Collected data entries
┌──
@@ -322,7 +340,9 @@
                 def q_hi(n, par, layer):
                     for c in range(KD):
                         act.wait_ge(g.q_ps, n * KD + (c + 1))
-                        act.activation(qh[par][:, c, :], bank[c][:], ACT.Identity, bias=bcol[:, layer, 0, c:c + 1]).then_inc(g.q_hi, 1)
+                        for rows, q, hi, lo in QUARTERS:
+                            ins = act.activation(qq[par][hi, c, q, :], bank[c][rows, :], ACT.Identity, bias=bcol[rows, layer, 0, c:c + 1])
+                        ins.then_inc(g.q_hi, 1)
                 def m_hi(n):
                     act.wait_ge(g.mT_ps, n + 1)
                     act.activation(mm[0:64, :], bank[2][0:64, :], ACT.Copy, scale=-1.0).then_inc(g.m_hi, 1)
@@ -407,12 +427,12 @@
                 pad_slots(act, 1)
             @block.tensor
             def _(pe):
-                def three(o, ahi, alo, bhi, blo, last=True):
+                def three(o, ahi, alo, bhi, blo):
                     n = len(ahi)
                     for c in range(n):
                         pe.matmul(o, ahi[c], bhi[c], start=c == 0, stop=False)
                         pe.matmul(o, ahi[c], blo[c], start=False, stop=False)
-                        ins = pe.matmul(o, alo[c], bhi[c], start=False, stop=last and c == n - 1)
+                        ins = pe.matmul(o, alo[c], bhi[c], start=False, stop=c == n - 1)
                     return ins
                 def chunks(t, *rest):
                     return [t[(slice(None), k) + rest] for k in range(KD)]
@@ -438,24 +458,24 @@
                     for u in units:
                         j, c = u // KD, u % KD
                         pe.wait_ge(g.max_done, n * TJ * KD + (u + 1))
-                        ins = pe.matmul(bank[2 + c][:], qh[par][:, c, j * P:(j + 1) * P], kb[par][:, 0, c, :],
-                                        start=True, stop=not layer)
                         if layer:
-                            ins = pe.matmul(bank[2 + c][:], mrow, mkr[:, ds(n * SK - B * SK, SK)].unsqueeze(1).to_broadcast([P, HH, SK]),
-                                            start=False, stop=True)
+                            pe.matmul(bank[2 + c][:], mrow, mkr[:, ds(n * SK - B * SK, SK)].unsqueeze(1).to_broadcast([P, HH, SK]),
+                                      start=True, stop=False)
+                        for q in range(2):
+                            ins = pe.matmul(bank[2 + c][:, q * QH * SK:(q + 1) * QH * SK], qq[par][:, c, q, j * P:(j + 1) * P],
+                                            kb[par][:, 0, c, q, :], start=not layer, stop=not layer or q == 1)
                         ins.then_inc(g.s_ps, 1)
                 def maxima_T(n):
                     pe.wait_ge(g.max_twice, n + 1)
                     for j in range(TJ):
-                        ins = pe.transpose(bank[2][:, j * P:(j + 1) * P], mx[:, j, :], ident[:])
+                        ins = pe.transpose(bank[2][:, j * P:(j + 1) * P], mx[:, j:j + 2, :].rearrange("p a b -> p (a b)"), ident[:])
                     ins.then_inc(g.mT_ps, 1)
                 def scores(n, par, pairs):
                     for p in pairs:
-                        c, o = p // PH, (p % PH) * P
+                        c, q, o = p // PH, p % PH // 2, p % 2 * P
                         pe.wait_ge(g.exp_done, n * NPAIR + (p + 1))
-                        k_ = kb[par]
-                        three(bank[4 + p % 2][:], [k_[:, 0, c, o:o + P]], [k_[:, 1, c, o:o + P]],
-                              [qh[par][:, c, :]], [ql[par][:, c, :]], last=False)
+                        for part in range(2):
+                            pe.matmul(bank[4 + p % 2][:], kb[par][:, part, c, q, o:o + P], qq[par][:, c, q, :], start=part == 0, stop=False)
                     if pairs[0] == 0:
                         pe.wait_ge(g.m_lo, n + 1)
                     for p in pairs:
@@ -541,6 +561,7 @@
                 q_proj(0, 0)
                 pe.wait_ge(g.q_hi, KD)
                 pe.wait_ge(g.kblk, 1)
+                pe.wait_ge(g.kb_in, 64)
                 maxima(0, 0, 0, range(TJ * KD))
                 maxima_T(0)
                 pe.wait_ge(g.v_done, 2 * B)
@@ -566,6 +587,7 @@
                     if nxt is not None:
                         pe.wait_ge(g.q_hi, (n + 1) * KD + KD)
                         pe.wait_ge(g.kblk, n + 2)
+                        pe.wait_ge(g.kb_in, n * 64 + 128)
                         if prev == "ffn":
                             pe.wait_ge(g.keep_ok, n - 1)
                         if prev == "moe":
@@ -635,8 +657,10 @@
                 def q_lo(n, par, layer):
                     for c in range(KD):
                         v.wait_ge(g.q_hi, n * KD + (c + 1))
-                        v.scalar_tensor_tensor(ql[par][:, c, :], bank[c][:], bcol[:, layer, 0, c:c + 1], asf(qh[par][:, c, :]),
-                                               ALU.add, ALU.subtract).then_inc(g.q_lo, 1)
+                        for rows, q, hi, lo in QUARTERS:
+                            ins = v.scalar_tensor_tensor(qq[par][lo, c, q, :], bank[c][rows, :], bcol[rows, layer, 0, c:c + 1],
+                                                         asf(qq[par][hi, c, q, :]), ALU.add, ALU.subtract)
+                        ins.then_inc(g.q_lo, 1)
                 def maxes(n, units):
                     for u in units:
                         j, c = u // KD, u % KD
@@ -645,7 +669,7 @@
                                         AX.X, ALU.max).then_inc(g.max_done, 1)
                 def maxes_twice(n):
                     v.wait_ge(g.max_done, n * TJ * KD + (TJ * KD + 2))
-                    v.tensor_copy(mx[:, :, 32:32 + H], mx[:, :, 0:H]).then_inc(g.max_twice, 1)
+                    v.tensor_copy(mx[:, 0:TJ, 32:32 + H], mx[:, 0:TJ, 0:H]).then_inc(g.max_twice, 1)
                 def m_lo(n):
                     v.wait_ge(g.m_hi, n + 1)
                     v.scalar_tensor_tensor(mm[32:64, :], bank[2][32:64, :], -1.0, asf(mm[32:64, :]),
└──
The answer consists only of the lines from the one containing "mx[:, :, 0:H]).then_inc(g.max_twice, 1)" to the end of the records, each written out exactly.

-                    v.tensor_copy(mx[:, :, 32:32 + H], mx[:, :, 0:H]).then_inc(g.max_twice, 1)
+                    v.tensor_copy(mx[:, 0:TJ, 32:32 + H], mx[:, 0:TJ, 0:H]).then_inc(g.max_twice, 1)
                 def m_lo(n):
                     v.wait_ge(g.m_hi, n + 1)
                     v.scalar_tensor_tensor(mm[32:64, :], bank[2][32:64, :], -1.0, asf(mm[32:64, :]),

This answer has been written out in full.